Um ano depois, foi ainda mais duro na Assembleia da ONU, na qual criticou que a humanidade tenha 'sacrificado os velhos deuses imateriais' para ocupar 'o templo com o deus mercado'. Em sua chácara modesta na periferia de Montevidéu, que se recusou a abandonar durante seu mandato, Mujica recebeu personalidades, como o rei emérito da Espanha, Juan Carlos II, e celebridades do mundo das artes, como o diretor de cinema Emir Kusturica
.O cineasta sérvio, fascinado pela personalidade do 'Pepe', fez um documentário que estreou em 2018. Tampouco faltaram polêmicas, com frases fora de tom, que viraram manchetes em todo o mundo. Um insulto direto à Fifa em 2014 e a indelével frase 'essa velha é pior que o vesgo', dita sem que ele percebesse que um microfone estava ligado, em alusão à então presidente argentina Cristina Kirchner e seu falecido marido, o ex-presidente Néstor Kirchner, são a ponta do iceberg de uma dialética que começou com 'não seja bobo', usado reiteradas vezes perante jornalistas.
De guerrilheiro a estadista
Em seu mandato, o ex-guerrilheiro se caracterizou por romper com as regras. Ele impulsionou a legalização do mercado da cannabis com um inédito plano que pôs o Estado para gerenciar da produção à comercialização da erva, e tomou outras decisões polêmicas, como receber presos de Guantánamo, em um acordo com o então presidente americano Barack Obama.
Essa rebeldia contra a ordem estabelecida, que o levou a ser, na juventude, um dos líderes da guerrilha urbana Movimento de Libertação Nacional-Tupamaros (MLN), ativa no Uruguai da década de 1960 até 1972, também lhe permitiu suportar 13 anos de prisão em meio a torturas e condições desumanas.

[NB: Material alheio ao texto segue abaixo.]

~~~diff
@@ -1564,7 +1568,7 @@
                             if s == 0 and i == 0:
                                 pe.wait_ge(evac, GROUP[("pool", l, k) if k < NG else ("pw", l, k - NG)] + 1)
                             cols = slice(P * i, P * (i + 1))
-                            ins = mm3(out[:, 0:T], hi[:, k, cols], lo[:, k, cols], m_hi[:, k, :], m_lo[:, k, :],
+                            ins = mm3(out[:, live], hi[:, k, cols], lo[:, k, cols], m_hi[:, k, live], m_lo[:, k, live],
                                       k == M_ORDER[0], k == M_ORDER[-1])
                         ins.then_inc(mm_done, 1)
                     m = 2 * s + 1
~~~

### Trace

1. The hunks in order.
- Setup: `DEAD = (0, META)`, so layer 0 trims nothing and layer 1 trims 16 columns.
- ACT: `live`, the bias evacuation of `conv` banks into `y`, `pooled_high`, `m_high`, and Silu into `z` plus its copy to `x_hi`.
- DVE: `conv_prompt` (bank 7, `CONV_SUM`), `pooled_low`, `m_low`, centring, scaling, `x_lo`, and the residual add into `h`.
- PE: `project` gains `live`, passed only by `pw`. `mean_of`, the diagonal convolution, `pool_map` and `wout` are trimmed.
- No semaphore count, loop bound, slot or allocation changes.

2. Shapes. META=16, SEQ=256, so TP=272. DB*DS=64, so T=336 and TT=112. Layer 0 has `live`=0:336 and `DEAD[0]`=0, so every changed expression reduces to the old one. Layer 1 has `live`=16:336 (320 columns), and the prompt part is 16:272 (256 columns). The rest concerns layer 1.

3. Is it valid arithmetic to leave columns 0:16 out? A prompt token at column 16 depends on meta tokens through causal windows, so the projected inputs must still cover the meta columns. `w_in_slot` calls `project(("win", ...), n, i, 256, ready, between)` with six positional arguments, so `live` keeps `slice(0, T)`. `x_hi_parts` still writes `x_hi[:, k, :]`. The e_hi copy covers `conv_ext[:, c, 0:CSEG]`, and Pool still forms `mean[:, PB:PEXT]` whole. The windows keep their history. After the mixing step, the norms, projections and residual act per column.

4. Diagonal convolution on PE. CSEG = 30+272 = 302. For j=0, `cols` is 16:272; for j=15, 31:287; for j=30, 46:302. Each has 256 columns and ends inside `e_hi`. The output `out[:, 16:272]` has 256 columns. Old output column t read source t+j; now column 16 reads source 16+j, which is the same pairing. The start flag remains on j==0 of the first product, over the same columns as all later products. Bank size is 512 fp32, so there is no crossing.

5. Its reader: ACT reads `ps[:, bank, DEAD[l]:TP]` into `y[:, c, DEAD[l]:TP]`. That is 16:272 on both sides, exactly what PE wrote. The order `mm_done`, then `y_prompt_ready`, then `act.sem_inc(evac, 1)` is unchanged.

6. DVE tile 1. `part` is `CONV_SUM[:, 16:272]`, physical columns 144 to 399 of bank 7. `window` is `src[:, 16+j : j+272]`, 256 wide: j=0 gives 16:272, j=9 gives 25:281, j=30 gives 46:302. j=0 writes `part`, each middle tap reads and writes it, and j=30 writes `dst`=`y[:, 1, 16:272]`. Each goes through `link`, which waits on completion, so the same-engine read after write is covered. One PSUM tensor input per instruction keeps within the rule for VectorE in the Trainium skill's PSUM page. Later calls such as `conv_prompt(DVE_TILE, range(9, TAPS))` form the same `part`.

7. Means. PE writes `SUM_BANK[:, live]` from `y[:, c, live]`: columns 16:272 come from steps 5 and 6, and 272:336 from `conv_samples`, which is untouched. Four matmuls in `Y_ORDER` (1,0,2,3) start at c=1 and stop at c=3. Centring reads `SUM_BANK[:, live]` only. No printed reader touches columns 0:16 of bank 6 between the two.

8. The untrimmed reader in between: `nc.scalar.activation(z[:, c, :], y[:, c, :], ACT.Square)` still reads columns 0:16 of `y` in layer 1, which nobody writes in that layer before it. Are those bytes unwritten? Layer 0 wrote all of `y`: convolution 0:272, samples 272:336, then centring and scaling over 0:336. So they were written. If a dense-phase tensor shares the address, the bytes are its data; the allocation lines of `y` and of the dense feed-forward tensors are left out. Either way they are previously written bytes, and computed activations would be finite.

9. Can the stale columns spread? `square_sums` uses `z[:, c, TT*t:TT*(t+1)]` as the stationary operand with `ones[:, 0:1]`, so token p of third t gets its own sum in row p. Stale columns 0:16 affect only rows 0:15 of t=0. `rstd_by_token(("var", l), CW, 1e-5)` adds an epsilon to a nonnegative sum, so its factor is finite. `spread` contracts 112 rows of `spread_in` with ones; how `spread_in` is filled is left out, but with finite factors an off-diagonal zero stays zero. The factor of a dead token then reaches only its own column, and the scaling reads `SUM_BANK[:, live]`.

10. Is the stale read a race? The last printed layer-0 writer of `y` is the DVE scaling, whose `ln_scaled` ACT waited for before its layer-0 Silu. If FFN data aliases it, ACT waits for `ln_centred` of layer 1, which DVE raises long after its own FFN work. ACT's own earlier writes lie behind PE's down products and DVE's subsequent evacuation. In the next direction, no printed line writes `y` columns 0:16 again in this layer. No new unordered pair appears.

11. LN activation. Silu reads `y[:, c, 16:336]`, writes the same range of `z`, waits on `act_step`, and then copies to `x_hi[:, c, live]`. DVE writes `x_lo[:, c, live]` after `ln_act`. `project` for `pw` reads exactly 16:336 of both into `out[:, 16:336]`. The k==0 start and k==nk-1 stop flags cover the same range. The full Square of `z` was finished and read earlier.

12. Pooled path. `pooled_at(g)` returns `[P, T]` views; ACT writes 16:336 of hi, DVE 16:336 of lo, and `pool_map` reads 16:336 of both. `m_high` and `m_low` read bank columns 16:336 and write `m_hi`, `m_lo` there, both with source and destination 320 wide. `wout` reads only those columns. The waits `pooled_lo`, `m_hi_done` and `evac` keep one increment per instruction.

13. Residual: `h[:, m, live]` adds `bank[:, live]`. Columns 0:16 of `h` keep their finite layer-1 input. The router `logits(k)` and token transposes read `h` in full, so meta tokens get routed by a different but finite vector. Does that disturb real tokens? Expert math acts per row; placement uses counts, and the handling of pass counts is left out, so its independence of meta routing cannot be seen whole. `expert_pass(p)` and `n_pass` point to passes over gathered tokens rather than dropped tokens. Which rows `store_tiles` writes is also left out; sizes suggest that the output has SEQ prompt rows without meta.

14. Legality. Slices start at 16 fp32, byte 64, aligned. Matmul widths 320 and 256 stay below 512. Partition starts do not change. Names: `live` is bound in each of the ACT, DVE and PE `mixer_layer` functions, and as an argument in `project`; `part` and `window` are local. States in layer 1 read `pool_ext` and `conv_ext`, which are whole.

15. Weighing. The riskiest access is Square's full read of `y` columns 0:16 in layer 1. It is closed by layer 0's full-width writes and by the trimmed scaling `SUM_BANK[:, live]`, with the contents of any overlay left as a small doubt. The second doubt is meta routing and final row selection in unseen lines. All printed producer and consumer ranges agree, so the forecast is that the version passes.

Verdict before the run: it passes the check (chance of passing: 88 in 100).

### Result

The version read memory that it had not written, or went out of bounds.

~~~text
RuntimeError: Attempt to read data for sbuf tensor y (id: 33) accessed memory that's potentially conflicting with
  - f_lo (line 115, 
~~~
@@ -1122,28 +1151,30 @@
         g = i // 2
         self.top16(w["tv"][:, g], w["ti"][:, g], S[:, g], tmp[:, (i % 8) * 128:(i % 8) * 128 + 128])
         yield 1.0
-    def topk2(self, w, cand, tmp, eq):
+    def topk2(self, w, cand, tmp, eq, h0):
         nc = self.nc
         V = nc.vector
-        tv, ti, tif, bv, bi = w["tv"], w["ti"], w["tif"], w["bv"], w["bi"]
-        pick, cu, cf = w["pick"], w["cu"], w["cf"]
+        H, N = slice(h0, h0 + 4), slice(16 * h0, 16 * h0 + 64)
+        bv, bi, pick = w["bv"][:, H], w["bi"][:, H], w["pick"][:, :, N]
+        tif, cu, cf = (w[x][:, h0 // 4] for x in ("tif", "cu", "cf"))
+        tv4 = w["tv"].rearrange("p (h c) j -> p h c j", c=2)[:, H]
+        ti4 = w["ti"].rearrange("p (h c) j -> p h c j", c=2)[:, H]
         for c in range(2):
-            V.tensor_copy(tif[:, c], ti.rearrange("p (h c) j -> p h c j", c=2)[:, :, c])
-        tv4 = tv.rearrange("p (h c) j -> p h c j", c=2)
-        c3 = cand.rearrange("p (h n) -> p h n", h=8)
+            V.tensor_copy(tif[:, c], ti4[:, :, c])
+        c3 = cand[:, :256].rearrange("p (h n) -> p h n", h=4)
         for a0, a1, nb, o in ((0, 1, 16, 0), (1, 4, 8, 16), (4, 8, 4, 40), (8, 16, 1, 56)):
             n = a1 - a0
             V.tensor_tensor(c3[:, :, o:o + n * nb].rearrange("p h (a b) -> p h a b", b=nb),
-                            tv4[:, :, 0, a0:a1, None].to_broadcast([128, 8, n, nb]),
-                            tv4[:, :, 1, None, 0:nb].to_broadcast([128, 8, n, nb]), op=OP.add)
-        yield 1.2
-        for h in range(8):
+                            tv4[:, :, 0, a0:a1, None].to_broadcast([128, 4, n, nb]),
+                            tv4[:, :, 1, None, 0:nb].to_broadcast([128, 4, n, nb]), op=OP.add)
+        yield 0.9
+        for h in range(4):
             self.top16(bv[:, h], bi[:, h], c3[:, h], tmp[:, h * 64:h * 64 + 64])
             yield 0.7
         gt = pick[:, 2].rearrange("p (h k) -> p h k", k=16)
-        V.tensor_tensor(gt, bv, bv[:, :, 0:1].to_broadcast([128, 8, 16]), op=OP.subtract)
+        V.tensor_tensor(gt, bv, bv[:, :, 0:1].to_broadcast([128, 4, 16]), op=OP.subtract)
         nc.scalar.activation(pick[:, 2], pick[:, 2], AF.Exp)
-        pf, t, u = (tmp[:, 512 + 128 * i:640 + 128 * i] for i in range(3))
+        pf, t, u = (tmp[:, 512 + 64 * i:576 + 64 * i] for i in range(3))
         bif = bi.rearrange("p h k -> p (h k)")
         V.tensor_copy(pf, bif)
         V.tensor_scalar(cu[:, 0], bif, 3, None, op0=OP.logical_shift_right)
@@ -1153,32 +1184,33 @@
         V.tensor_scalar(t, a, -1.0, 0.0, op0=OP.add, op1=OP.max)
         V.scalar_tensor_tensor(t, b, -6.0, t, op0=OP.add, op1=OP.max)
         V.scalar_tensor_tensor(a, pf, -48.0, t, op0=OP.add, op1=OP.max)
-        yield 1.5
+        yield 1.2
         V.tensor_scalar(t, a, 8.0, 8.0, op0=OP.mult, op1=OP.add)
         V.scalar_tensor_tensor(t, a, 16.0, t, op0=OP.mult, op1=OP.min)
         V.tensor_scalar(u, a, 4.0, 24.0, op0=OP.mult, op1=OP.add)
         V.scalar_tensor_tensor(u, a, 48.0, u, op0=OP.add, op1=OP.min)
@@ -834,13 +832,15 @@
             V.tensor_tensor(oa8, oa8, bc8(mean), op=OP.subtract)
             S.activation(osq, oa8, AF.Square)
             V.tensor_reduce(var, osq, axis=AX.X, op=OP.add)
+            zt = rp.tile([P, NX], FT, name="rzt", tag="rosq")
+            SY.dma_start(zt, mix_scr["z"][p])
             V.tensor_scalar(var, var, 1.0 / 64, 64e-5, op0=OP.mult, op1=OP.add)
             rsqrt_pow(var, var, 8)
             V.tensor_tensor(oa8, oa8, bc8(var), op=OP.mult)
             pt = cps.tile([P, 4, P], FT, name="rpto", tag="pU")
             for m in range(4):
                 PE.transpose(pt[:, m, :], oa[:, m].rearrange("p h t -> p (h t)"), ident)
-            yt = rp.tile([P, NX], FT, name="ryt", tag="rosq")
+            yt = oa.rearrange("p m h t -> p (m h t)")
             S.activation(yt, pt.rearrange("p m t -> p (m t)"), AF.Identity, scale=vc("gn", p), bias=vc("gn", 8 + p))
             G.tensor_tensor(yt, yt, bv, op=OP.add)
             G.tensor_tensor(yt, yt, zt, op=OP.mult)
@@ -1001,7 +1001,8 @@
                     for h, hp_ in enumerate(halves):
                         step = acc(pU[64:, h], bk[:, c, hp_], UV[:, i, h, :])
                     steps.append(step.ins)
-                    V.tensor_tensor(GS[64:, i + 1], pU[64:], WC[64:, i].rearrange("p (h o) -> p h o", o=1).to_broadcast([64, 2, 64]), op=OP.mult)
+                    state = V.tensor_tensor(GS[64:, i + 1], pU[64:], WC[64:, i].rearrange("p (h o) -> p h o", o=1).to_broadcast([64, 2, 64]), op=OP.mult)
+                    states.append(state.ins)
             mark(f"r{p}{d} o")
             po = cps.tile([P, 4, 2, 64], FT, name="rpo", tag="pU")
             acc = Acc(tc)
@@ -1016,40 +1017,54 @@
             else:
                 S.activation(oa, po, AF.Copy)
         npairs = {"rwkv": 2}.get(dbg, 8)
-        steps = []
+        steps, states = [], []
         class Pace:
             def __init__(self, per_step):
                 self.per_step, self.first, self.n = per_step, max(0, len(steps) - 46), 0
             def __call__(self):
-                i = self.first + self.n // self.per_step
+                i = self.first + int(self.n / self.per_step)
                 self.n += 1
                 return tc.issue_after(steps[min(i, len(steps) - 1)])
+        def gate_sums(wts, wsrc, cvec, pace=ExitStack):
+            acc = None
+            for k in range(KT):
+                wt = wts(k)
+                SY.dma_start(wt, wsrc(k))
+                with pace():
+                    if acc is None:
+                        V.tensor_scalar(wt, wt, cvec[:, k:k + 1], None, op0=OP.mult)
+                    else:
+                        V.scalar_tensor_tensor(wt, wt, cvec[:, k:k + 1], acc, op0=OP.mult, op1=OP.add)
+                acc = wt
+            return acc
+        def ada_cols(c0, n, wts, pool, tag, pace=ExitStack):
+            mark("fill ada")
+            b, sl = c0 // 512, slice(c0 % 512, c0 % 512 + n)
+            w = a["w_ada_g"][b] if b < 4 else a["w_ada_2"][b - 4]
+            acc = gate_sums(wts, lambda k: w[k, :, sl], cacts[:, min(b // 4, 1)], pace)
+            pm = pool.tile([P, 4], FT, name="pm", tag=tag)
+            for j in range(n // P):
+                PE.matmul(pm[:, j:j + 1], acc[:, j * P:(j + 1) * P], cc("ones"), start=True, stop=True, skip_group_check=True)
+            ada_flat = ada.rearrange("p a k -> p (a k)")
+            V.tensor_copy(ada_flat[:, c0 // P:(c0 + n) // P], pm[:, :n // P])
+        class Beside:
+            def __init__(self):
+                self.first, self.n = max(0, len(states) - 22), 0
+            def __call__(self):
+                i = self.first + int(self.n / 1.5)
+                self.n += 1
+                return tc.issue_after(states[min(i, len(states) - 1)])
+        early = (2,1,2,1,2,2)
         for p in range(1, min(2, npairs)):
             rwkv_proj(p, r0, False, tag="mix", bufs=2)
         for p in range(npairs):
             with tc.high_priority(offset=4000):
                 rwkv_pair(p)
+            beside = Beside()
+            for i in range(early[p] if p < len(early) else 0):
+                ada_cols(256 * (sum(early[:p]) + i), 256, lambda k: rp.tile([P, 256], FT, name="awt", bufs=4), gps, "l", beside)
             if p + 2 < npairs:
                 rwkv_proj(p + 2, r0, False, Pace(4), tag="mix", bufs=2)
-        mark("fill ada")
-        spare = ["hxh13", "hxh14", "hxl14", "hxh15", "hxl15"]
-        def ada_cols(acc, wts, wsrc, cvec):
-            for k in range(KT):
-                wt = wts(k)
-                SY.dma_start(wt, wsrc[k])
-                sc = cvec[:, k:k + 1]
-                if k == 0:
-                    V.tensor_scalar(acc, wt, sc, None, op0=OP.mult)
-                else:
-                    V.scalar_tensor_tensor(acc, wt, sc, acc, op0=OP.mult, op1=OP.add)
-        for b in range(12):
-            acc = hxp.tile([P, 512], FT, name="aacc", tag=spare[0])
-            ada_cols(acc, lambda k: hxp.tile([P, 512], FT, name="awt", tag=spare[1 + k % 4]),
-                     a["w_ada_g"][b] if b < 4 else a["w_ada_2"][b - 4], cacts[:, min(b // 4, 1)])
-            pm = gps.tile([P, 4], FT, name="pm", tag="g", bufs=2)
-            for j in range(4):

Após sua libertação, em 1985, reintegrou-se na vida política e em 1989 fundou o Movimento de Participação Popular (MPP), que liderou até sua morte e transformou no setor mais votado de longe na Frente Ampla, o principal partido do país.Foi deputado em 1995, senador em 2000 e ministro da Pecuária e Agricultura em 2005, em sua trajetória para a Presidência.
'O maior acerto'
Em 2020, a pandemia o obrigou a renunciar a sua vaga no Senado, mas a militância e suas disputas dialéticas, tanto com adversários quanto com aliados políticos, permaneceram. Assim como o cultivo da terra, a paixão que viveu sobre seu trator em sua chácara até seu corpo dizer chega.
Sua esposa, Lucía Topolansky, ex-guerrilheira, ex-senadora e ex-vice-presidente (2017-2020) e sua companheira há mais de cinco décadas, foi outra constante em sua vida. 'Ter encontrado Lucía no fim das contas foi o maior acerto', disse Mujica em uma longa entrevista concedida à AFP em sua casa, poucos meses antes de morrer, cercado por seus livros e suas lembranças. Sem ela, assegurou, teria sido 'muito difícil' sobreviver.